Introduction à la deuxième partie
p. 99-102
Texte intégral
1Le combat OAS entraîne la constitution progressive de réseaux d’extrême droite pérennes qui acquièrent, au cours des années 1960, une dimension européenne. Les contacts et circulations militantes, l’émergence d’une pensée d’extrême droite qui place ses objectifs au-delà du cadre strictement national, l’apparition de thématiques et de combats communs et enfin, des échanges intellectuels inédits contribuent à mettre en place des réseaux d’extrême droite initialement fondés sur des relations personnelles. L’institutionnalisation progressive de ces contacts, l’intensification du mouvement de résistance au processus de décolonisation, la difficile reconversion des activistes OAS en exil en Europe et leurs relations troubles avec certains services de renseignements déterminés à contrer, par tous les moyens, l’avancée socialiste dans le Tiers-Monde, entraînent la formation de réseaux européens qui lient notamment groupes français et italiens d’extrême droite.

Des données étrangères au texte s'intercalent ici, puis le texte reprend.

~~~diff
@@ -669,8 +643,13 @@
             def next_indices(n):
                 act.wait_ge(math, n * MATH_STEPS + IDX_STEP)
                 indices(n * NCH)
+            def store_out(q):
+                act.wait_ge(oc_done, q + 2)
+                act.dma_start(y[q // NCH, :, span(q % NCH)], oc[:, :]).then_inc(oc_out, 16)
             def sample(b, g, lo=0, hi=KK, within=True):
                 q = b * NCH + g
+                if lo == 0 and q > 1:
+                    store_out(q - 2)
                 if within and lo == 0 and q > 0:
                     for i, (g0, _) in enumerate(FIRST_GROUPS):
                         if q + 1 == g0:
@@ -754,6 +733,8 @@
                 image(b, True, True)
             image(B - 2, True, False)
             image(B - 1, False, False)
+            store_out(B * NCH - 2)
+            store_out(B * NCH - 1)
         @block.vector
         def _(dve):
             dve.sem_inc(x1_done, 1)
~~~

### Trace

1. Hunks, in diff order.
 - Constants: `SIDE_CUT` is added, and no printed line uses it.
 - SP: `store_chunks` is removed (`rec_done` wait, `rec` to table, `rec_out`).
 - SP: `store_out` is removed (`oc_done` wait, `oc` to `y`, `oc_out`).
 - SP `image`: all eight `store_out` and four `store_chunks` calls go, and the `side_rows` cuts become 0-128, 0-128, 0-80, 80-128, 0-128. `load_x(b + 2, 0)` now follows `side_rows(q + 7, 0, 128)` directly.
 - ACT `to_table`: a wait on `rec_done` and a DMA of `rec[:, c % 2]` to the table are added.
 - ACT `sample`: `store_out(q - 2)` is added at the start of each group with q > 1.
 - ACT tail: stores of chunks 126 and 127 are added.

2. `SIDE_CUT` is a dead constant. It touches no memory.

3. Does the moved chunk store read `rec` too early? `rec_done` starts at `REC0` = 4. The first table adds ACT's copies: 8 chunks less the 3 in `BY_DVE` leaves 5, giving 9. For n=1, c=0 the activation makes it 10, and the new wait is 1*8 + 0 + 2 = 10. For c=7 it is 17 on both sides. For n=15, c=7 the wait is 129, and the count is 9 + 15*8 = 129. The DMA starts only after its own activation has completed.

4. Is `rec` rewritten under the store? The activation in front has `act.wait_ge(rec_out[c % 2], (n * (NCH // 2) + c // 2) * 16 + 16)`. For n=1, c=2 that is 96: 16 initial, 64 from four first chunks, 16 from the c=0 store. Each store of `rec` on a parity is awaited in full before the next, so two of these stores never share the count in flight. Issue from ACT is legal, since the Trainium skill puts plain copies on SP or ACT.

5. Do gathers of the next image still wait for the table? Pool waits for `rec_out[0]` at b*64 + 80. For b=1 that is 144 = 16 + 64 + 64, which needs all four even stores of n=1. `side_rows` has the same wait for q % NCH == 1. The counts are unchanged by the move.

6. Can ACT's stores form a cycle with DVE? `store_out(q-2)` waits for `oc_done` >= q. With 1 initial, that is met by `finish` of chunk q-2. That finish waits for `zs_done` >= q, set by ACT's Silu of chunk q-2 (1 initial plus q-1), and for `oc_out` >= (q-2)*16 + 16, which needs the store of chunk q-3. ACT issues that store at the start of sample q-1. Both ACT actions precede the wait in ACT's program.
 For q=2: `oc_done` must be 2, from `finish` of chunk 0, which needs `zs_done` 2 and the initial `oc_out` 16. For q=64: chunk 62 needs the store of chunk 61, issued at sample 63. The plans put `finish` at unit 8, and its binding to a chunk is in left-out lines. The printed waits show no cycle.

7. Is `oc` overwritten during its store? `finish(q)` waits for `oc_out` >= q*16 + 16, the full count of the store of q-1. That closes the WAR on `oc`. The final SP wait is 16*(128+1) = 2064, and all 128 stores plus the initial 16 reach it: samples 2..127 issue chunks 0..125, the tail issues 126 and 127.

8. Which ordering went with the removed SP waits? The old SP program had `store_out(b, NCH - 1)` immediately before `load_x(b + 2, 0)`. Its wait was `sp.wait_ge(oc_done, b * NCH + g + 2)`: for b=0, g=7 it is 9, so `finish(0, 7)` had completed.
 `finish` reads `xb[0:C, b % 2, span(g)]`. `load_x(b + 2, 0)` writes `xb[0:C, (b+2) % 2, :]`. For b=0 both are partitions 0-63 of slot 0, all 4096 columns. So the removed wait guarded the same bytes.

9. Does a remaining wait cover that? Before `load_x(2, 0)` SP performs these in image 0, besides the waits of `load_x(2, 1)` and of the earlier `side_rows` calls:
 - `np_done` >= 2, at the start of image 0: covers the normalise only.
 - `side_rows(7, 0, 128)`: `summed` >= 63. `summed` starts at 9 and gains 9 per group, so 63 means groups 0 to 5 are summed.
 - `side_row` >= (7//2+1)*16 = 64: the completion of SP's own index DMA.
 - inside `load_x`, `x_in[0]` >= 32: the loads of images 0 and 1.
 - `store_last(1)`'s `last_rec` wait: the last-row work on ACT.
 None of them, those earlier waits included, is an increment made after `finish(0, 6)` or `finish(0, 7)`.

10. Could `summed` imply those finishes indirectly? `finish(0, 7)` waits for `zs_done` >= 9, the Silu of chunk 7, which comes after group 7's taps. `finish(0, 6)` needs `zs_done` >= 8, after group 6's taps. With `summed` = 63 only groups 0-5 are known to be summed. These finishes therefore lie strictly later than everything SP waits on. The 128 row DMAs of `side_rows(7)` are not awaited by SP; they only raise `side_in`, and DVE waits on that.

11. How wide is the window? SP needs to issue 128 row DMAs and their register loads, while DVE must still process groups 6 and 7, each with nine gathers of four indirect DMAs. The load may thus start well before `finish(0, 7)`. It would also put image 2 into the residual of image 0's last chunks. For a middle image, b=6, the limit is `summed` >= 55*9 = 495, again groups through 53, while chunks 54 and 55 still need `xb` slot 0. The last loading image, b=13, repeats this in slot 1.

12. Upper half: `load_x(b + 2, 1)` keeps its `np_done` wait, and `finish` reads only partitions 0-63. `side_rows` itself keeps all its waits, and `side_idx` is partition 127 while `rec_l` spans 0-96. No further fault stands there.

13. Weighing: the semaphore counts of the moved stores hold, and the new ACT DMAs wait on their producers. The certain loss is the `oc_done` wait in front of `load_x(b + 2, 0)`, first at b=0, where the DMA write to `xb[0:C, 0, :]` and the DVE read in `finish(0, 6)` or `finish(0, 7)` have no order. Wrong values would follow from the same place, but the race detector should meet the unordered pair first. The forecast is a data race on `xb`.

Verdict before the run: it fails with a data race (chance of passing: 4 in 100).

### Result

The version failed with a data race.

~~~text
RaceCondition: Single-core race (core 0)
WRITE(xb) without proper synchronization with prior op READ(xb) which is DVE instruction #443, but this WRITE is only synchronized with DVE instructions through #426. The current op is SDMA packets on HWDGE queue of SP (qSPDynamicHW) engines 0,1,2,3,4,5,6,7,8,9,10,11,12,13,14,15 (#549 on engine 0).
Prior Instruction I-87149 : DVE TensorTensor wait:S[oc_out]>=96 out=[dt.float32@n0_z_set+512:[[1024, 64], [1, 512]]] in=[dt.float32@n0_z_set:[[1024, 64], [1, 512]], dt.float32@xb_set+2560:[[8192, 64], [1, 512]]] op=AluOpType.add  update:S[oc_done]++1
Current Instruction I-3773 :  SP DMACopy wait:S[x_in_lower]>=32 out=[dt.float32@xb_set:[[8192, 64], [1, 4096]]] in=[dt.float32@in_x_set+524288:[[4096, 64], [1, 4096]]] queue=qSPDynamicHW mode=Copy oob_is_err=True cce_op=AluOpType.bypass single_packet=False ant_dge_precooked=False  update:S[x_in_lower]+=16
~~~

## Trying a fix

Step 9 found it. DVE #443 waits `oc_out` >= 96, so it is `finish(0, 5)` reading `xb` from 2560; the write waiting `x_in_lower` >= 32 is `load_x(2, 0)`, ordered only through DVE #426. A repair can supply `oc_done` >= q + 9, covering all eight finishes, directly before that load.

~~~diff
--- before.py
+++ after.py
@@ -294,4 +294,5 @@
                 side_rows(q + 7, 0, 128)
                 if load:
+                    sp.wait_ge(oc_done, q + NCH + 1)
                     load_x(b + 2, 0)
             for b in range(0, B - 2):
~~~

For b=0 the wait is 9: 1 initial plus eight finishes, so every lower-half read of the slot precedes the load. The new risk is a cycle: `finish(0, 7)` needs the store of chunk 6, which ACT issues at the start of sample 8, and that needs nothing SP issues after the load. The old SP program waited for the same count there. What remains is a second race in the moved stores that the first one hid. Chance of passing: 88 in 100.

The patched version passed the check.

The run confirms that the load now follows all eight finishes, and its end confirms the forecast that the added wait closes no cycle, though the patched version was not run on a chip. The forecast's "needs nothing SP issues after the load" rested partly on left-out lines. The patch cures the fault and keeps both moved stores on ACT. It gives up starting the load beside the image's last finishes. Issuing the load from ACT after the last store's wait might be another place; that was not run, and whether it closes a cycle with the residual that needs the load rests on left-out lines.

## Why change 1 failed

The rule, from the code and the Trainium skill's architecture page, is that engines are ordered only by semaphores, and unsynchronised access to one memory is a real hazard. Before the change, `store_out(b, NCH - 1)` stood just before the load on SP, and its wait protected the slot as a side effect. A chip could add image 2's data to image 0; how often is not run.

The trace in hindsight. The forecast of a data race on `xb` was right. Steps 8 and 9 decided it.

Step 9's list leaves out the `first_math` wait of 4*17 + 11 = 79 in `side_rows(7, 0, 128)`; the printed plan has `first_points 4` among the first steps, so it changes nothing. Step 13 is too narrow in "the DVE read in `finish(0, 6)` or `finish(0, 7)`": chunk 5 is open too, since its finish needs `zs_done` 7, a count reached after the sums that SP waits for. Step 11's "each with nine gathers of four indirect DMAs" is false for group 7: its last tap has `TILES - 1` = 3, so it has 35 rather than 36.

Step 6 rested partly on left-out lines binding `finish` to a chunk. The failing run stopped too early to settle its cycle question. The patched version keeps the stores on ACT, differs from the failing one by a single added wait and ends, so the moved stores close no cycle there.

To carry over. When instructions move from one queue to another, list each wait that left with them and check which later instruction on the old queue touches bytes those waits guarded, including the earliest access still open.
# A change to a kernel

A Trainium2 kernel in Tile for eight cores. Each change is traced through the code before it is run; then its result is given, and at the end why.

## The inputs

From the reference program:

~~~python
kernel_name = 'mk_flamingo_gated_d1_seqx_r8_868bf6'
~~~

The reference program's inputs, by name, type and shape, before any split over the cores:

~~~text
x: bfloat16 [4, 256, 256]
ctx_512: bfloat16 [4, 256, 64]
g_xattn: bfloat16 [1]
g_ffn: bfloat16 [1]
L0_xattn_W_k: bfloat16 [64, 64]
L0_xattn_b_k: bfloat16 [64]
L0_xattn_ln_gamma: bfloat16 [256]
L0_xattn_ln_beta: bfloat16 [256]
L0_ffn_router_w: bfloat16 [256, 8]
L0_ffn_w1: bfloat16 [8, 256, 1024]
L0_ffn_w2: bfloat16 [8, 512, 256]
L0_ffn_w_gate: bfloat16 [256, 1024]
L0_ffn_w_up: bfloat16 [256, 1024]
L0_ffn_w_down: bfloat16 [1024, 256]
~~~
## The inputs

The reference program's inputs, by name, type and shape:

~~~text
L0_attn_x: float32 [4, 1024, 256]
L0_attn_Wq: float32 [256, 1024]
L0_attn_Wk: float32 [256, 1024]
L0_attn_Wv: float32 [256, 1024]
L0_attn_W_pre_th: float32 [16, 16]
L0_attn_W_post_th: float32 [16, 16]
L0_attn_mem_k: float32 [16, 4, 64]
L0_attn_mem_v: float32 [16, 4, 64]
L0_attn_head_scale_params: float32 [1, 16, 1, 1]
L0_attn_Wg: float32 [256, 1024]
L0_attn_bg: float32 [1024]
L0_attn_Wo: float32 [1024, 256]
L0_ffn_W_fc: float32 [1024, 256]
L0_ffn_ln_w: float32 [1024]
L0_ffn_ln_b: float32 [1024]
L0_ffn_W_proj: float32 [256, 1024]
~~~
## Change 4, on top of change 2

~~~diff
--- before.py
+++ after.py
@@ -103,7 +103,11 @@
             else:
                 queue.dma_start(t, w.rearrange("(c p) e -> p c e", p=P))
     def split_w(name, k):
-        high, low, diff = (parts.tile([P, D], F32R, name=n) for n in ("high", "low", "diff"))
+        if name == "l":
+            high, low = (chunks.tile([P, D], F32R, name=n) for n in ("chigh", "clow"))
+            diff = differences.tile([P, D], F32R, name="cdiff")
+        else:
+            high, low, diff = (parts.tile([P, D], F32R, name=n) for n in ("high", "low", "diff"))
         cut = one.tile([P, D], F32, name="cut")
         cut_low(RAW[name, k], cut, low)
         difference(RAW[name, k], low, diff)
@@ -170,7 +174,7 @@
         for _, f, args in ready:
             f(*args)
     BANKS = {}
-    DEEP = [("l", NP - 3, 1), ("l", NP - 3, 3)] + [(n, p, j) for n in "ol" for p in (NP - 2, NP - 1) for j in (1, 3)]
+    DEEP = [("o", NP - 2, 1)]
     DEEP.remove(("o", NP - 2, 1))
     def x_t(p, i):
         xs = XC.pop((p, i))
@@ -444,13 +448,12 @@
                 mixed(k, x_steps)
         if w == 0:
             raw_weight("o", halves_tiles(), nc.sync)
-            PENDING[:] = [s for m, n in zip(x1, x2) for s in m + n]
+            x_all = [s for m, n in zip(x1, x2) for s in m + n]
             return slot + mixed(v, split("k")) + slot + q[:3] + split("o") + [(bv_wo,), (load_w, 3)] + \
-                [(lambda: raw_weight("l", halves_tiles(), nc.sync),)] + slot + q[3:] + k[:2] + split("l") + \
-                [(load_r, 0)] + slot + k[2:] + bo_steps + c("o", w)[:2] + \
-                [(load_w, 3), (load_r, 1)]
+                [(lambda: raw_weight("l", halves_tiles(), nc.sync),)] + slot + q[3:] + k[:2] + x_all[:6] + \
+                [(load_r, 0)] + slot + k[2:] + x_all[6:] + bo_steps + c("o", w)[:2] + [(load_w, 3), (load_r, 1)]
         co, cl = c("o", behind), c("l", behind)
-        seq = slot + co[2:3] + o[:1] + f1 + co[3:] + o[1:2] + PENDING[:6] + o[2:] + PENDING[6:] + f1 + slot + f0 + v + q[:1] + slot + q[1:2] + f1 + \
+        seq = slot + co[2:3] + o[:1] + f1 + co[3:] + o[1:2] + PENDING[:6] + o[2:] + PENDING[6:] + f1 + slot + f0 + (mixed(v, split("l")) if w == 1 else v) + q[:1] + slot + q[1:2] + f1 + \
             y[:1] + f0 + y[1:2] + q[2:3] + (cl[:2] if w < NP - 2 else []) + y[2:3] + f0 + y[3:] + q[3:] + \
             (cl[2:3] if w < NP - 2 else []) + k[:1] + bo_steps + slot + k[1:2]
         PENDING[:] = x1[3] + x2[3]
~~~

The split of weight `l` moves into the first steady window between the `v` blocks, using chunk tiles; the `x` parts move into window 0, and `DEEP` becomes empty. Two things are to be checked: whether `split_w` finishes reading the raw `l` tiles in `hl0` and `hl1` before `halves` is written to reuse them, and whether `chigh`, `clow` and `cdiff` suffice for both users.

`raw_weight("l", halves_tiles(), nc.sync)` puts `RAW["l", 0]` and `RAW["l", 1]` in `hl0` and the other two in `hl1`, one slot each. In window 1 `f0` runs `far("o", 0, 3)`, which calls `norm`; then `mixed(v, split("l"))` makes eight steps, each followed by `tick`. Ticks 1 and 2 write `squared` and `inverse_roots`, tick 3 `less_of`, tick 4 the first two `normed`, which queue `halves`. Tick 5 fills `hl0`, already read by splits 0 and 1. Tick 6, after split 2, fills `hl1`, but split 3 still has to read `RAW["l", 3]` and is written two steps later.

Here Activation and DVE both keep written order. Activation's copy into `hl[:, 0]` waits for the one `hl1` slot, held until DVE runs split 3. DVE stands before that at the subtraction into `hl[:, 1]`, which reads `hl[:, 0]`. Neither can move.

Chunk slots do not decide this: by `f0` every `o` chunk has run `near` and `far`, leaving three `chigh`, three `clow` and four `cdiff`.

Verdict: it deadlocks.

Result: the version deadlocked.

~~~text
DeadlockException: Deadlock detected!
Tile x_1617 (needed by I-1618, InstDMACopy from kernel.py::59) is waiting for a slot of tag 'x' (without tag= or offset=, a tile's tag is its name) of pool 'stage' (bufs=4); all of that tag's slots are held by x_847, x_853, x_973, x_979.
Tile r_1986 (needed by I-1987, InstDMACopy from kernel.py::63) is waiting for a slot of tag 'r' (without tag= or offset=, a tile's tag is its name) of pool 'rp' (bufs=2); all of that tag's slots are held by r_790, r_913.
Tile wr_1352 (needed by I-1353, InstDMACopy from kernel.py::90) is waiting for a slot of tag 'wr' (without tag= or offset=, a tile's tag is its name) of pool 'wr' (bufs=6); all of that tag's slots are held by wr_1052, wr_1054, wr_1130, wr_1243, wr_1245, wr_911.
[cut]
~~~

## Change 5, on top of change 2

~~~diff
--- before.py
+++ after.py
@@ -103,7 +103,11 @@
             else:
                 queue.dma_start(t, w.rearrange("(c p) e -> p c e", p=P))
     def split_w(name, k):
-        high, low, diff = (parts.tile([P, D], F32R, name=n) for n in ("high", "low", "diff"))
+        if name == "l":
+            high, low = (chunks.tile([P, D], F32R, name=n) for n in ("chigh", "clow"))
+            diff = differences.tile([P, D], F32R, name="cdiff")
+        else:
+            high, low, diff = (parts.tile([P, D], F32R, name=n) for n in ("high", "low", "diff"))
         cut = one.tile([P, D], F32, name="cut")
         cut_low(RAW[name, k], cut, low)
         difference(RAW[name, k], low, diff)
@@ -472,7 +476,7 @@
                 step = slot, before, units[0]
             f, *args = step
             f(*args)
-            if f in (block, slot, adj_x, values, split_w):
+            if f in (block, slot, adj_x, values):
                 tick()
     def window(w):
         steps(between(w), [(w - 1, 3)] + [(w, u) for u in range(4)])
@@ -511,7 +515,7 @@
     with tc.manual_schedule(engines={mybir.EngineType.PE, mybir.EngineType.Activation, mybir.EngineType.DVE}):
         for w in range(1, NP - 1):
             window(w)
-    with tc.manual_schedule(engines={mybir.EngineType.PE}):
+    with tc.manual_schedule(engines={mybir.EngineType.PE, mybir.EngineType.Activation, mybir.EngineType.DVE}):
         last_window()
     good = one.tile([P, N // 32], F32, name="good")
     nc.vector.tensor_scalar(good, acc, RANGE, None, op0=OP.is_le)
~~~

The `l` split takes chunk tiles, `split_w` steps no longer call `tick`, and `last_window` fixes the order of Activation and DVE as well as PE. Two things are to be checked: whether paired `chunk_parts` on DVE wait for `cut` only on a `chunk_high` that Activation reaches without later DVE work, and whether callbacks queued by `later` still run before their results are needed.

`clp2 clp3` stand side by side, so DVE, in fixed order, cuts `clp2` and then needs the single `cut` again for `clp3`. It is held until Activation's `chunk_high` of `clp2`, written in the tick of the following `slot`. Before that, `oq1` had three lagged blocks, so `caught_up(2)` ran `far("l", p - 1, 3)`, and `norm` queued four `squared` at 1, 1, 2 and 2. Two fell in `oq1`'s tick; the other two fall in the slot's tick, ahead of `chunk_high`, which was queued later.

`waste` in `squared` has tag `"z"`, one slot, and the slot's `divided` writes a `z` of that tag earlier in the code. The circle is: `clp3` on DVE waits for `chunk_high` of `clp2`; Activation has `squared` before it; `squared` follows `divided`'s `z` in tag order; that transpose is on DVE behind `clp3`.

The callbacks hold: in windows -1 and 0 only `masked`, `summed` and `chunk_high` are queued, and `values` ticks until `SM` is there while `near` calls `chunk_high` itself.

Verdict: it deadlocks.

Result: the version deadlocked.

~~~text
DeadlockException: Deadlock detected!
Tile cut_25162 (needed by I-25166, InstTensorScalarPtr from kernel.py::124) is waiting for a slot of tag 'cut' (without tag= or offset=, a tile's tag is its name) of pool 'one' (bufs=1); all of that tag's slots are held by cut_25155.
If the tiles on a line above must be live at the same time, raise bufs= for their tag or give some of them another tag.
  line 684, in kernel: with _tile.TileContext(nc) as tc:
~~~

2L’Espagne franquiste et le Portugal salazariste accompagnent de leur bienveillance le développement et l’implantation de ces activistes sur leur sol. Ces régimes autoritaires font figure d’isolats protecteurs pour d’anciens « ultras », marginalisés politiquement, marqués par l’échec de leur combat et exclus par le régime gaulliste de la communauté nationale. Ils participent à la création de réseaux activistes internationaux impliqués directement ou indirectement dans la vague d’attentats qui touche l’Italie dans les années 1970.
3De 1969 à 1982, l’Italie est en effet marquée par une série d’attentats à la bombe1 – les stragi – destinés à maintenir l’axe politique italien au centre ou à droite, contre un péril communiste subversif supposé. Attribués dans un premier temps aux anarchistes ou plus généralement aux forces de gauche, ces attentats aveugles et meurtriers sont en réalité l’œuvre d’activistes d’extrême droite étroitement liés à certains secteurs occultes de l’État italien2. Comme le souligne Hervé Rayner, « les liens très étroits entre organisations terroristes néofascistes et des responsables des structures de sécurité invitent à parler de coproductions, même s’il s’agissait plus de collusions ponctuelles et ambivalentes que d’un programme stratégique élaboré une fois pour toutes3 ». Il ne s’agit pas de dessiner une histoire linéaire qui relierait, en droite ligne, l’OAS aux stragi italiennes, mais de mettre en évidence des itinéraires individuels concordants, insérés au sein de réseaux fluctuants. Au-delà des recompositions générationnelles qui affectent le milieu et en modifient la composition, les contacts et amitiés noués au début des années 1960 perdurent, se reconstituent, et entraînent la formation de réseaux de solidarités militantes.
4C’est ainsi à la faveur de la constitution d’une « communauté de combat » occidentale que se forment des réseaux internationaux d’extrême droite liés aux anciens militants OAS et dans lesquels ont été impliqués certains militants italiens d’extrême droite qui passent à la lutte armée dans les années 1970. De 1969 au début des années 1980, les Français d’extrême droite firent bénéficier à leurs camerati italiens des soutiens idéologiques et logistiques.
Notes de bas de page
1 Les attentats les plus meurtriers sont : la strage de Piazza Fontana à Milan, attentat perpétré le 12 décembre 1969 qui fit 16 victimes et 8 blessés ; la strage de Peteano le 31 mai 1972 tue trois carabiniers ; la strage de Brescia le 28 mai 1974 cause la mort de huit personnes et fait quatre-vingt quatorze blessés ; la strage du train Italicus, le 4 août 1974 fait douze morts et cent-cinq blessés ; la strage de Bologne, le 2 août 1980 (quatre-vingt cinq morts, cent-soixante-dix-sept blessés).
2 Ferraresi Franco, Minacce alla democrazia, Milan, Feltrinelli, 1995, p. 171-172. Dondi Mirco, L’onda del boato, Bari-Roma, Laterza, 2015.
3 Rayner Hervé, « Protéger, subir et réprimer : la délicate “gestion” du terrorisme par l’État italien durant les “années de plomb” », inLazar Marc, Matard-Bonucci Marie-Anne, L’Italie des années de plomb. Le terrorisme entre histoire et mémoire, Paris, Autrement, 2010, p. 49.